We rapidly transitioned from a period when brands debated if they should communicate about COVID-19 to now, with brands tripping over each other to broadcast their coronavirus email messages to customers. If your inbox is like mine, you received almost no brand emails about the virus before a week ago. But in the past week, the volume has exploded. Brands seemed to go from COVID-19 denial to COVID-19 FOMO in a matter of days.
The global pandemic may or may not be a business opportunity for your company, but trying to make it a marketing opportunity for your brand is risky.
On Friday, I received more than two dozen brand emails about COVID-19. The problem is that few of these messages took a customer-centric approach; instead, the race to email consumers reflects a growing sense of brand virtue signaling or outright desperation for business. Consider what customers need and want to hear from your organization to best help your brand while dodging potential risks.
 

Avoid Virtue Signaling

Virtue signaling is when your brand conspicuously expresses its values without actually taking actions to live by those values. Today, it is not enough to tell consumers you are aware of and reacting to the pandemic — everyone is. We also don't need to know that your brand is keeping your employees safe — we hope that's business as usual. Finally, no one needs to hear how your brand is striving to continue its operations uninterrupted — it would be real news worth sharing if you weren't! If that is all your brand has to report to customers, then you do not need a special COVID-19-themed brand communication at this time.

For example, my mortgage company, with whom I have a completely digital relationship, felt it needed to email me "An important message" simply to say, "The health and safety of our customers and team members is — as always — the most important thing to us." How does this company, which merely processes my auto-payments once a month, have any impact on my physical health? And why would it be necessary for any organization to state it cares about the health of its team members? Put that on the list of the many things I assume is true of every brand and thus need not be said, such as that it follows laws and that its CEO puts pants on one leg at a time.

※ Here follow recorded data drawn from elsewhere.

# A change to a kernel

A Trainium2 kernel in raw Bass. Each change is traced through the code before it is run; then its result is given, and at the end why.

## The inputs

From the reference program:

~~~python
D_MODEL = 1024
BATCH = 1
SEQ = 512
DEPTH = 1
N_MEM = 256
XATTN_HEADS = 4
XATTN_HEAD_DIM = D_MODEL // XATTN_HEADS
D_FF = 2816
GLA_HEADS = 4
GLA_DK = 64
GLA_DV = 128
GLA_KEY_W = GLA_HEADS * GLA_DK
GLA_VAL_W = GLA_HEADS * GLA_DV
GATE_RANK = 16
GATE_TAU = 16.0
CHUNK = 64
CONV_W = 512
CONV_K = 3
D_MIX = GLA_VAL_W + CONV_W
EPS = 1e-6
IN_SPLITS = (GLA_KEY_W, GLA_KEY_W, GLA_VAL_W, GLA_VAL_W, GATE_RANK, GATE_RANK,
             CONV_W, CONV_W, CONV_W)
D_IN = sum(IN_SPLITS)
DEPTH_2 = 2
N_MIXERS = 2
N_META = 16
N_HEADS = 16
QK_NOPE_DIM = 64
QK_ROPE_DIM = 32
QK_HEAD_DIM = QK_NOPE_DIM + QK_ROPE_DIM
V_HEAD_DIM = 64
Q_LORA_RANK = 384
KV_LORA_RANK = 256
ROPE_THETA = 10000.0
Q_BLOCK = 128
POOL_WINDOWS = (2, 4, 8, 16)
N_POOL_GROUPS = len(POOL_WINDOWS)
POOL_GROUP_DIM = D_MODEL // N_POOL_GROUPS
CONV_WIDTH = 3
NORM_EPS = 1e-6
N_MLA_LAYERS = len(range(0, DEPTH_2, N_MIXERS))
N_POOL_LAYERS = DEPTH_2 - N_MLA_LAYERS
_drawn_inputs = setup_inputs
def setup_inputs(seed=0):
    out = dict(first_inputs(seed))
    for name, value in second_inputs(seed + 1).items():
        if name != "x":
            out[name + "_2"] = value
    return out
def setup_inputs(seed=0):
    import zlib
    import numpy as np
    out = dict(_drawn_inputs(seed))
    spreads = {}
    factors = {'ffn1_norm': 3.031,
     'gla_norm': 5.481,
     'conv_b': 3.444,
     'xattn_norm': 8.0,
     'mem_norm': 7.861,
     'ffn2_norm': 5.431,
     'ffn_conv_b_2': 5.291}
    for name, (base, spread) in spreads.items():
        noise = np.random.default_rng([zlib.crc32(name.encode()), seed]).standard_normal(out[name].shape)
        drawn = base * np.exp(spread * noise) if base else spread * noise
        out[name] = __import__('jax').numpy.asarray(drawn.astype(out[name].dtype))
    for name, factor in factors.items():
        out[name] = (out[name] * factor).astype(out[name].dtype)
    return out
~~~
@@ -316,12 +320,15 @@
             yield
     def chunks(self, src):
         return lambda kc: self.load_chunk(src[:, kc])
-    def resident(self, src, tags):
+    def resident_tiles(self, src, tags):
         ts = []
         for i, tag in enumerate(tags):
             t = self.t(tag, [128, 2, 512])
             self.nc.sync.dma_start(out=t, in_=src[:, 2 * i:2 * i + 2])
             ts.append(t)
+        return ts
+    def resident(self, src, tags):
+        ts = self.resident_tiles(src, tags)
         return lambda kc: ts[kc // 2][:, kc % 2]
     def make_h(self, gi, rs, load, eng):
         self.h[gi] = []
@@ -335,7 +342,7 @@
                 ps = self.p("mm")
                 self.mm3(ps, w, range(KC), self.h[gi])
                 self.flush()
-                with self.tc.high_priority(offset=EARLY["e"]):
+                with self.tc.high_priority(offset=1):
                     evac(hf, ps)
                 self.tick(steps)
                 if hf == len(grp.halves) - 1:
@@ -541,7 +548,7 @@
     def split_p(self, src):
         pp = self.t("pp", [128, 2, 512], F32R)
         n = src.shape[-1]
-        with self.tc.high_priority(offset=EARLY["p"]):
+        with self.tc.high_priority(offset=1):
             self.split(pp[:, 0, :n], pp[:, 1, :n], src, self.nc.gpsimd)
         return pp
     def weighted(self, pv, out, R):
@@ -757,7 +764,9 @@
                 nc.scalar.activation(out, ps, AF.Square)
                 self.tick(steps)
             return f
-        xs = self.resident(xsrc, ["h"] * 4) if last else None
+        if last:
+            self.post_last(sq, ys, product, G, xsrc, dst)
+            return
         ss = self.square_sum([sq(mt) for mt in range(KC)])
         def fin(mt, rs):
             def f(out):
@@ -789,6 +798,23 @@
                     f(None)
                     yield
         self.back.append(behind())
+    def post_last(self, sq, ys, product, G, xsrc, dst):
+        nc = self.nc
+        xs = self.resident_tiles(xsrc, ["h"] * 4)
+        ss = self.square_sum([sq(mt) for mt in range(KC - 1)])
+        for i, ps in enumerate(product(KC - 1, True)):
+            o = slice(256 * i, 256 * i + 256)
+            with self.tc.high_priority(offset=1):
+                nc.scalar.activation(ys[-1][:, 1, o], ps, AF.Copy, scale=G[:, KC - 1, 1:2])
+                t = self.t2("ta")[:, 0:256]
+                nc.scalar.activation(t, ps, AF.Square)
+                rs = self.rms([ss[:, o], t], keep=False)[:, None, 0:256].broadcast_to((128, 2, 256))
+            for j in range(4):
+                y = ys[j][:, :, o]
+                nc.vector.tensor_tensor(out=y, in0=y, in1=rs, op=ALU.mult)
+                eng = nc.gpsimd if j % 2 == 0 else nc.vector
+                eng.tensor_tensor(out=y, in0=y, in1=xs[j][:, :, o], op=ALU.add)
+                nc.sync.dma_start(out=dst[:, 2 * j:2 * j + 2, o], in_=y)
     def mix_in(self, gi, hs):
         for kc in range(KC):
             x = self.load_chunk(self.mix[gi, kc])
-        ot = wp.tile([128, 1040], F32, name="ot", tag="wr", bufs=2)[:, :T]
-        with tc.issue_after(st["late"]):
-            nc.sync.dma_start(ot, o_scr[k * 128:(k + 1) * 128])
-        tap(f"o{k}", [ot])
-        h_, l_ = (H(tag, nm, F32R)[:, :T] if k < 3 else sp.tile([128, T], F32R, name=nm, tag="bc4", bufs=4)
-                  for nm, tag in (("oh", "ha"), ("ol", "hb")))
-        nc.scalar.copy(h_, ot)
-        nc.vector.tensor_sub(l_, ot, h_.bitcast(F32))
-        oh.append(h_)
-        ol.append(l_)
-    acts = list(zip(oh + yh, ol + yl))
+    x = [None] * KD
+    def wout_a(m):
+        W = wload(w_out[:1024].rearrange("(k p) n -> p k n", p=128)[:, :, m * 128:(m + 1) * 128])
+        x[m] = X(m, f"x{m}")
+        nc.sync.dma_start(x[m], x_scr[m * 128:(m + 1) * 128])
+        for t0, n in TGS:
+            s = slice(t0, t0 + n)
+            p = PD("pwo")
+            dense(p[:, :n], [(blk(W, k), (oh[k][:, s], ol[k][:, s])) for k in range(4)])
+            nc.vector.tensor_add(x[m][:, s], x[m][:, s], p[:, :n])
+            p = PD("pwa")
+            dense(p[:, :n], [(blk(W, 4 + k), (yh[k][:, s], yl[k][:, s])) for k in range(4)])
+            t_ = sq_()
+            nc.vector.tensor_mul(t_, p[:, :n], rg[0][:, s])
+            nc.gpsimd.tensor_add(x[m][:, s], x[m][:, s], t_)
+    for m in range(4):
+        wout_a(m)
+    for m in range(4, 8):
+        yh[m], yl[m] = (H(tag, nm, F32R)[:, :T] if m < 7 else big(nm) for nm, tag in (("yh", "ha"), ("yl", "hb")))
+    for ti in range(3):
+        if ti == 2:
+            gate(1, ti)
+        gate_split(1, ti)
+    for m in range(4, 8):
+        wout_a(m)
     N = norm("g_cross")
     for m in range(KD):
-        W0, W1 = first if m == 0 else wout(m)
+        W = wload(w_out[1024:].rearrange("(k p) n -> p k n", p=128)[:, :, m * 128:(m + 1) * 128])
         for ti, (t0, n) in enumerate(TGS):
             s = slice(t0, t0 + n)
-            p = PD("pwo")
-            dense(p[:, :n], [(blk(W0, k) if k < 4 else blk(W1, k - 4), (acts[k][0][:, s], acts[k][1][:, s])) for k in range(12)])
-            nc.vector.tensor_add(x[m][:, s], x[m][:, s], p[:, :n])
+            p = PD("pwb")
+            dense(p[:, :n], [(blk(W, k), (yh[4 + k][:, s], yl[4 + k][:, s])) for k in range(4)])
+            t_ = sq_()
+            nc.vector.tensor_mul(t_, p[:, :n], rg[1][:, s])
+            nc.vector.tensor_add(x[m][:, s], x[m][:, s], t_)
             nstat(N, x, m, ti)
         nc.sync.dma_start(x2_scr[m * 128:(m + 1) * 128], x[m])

The problem with marketing messages that merely signal your brand's virtue without doing anything further is that they waste customers' time and do little to impact your relationship. In fact, messages like that do more to hurt brands because of what's missing — anything meaningful for customers. What one might expect of "an important message" from a mortgage processor during this global health crisis is information about what will happen if customers are unable to pay their mortgage. This email didn't address this topic, and the glaring omission of content to help or comfort customers only makes the brand-centric virtue-signaling that much more evident and damaging.
 

Don't Signal Your Brands Desperation

These are tough times for businesses large and small, and they are going to get tougher in the coming weeks and months. Companies can be excused for wanting to keep customers buying. But they cannot be forgiven for making their self-interest and desperation evident in marketing communications.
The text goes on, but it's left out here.